The classic example was the French Second Empire set up after the 1848 revolution in Europe by Napoleon’s nephew, Louis-Napoleon, in 1851. Toppling the bourgeois Second Republic, which had discredited itself with its bloody suppression of the Paris proletariat in June 1848 and its heavy tax burden on the peasantry, he set up a police state that censored the arts and spied ceaselessly on the working class. After his humiliating defeat by Germany in 1871, his army massacred the Paris Commune, the world’s first workers state, killing an estimated 20,000 people during the “Bloody Week.”
In one of his last articles, “Bonapartism, Fascism and War,” Leon Trotsky characterized the Nazi-collaborationist Vichy regime of Marshal Pétain, voted into office by the National Assembly of the Third Republic in 1940, as “a senile form of Bonapartism in the epoch of imperialist decline.” In its early period, it enacted a corporatist “Labor Charter,” promising to adjudicate between workers and capitalists based on national interests. It then joined in the Holocaust, the Nazi war of extermination against the Soviet Union, and the bloody suppression of the French resistance.
To be sure, Macron still hangs on to the trappings of the Republic and democratic rule. However, his presidency has seen not only 100,000 COVID-19 deaths but a surge in police violence against strikers, students, and “yellow vest” protesters demanding greater social equality.
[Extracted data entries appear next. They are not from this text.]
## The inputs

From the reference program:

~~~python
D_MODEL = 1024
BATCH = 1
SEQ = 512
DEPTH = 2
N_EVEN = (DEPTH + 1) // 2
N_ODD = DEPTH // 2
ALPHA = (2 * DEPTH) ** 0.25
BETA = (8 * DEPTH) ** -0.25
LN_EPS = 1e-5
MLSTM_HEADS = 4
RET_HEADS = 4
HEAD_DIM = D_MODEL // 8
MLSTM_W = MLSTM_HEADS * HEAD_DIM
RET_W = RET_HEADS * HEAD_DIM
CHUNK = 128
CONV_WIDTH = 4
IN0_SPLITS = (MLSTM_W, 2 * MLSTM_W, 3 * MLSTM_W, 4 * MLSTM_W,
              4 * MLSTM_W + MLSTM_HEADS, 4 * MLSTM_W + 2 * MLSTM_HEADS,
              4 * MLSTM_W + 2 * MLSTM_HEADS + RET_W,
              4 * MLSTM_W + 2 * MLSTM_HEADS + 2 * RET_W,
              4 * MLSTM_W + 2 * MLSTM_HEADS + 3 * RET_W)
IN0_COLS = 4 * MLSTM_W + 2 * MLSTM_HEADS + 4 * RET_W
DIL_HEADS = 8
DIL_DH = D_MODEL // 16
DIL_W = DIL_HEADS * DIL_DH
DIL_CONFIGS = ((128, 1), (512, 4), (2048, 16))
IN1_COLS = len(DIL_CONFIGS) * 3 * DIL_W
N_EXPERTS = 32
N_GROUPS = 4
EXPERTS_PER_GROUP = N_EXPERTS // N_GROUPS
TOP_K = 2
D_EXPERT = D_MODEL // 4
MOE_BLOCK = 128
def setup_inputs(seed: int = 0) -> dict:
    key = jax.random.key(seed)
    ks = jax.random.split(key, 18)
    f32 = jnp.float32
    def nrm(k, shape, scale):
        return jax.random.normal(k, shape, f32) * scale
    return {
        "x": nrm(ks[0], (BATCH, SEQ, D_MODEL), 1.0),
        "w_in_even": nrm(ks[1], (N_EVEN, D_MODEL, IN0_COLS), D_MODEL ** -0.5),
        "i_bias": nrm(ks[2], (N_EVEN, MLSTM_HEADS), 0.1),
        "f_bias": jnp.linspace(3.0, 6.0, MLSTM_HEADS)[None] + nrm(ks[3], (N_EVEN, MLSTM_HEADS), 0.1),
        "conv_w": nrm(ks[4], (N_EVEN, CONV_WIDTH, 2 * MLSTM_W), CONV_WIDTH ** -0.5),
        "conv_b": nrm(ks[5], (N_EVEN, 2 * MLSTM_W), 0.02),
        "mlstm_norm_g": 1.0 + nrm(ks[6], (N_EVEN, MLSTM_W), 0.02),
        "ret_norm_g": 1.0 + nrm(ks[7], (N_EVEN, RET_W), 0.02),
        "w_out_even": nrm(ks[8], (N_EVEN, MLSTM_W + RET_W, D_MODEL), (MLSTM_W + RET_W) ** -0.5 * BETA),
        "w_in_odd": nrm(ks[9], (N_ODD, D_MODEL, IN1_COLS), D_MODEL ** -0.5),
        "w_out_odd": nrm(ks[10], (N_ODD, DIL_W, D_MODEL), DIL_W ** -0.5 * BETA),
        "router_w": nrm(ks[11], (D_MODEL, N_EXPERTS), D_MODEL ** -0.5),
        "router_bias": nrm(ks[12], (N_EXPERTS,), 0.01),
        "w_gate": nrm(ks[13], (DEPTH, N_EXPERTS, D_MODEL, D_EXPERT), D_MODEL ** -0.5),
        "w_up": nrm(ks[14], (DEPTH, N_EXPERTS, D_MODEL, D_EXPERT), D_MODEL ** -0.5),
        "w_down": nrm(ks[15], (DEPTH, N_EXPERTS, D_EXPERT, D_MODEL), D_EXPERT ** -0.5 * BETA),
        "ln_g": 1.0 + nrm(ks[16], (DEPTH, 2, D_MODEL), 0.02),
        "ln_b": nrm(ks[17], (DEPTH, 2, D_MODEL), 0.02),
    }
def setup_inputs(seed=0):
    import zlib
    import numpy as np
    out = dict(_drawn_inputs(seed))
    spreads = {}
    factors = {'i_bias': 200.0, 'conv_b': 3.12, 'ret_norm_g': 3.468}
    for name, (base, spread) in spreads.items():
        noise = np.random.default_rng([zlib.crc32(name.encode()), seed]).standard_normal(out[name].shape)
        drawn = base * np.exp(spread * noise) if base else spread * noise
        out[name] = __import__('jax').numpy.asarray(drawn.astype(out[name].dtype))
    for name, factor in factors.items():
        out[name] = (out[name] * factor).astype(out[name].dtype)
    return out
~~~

Since Macron hailed Pétain as a “great soldier” before sending riot police against the “yellow vests,” there have been tens of thousands of arrests, thousands of wounded, and several people killed by police.
As French generals warn of a global discrediting of the social order amid the pandemic and talk of killing thousands in military interventions inside France itself, plans are being furiously worked out in the military staffs for a vast escalation of repression.
Macron made a show of acknowledging the divisions over Napoleon, referring to one of his great crimes, the reestablishment of slavery in 1802—criticized by various forces, including recently, petty-bourgeois forces linked to the Black Lives Matter movement.
Napoleon, Macron said, “reestablished slavery that the Convention had abolished in 1794. In 1848, with Victor Schoelcher, the Second Republic repaired this moral error, this betrayal of the spirit of the Enlightenment.” At the same time, Macron stressed his “determination not to give an inch to those who would like to erase the past because it does not correspond to the idea that they have of the present.” He concluded, “I have no intention to say if Napoleon realized or instead betrayed revolutionary values. I will of course steer clear of such territory.”
In the centuries since Napoleon’s death, the experiences of the French and international working class have shown that not only Bonapartist rule but the capitalist system itself is incompatible with the principles of “Liberty, Equality and Fraternity” proclaimed in 1789. Amid the mounting threats of a coup from the French military, Macron’s speech must be taken as a political warning. The defense of international principles of “Liberty, Equality and Fraternity” requires the international, revolutionary mobilization of the working class, fighting for socialism and workers power.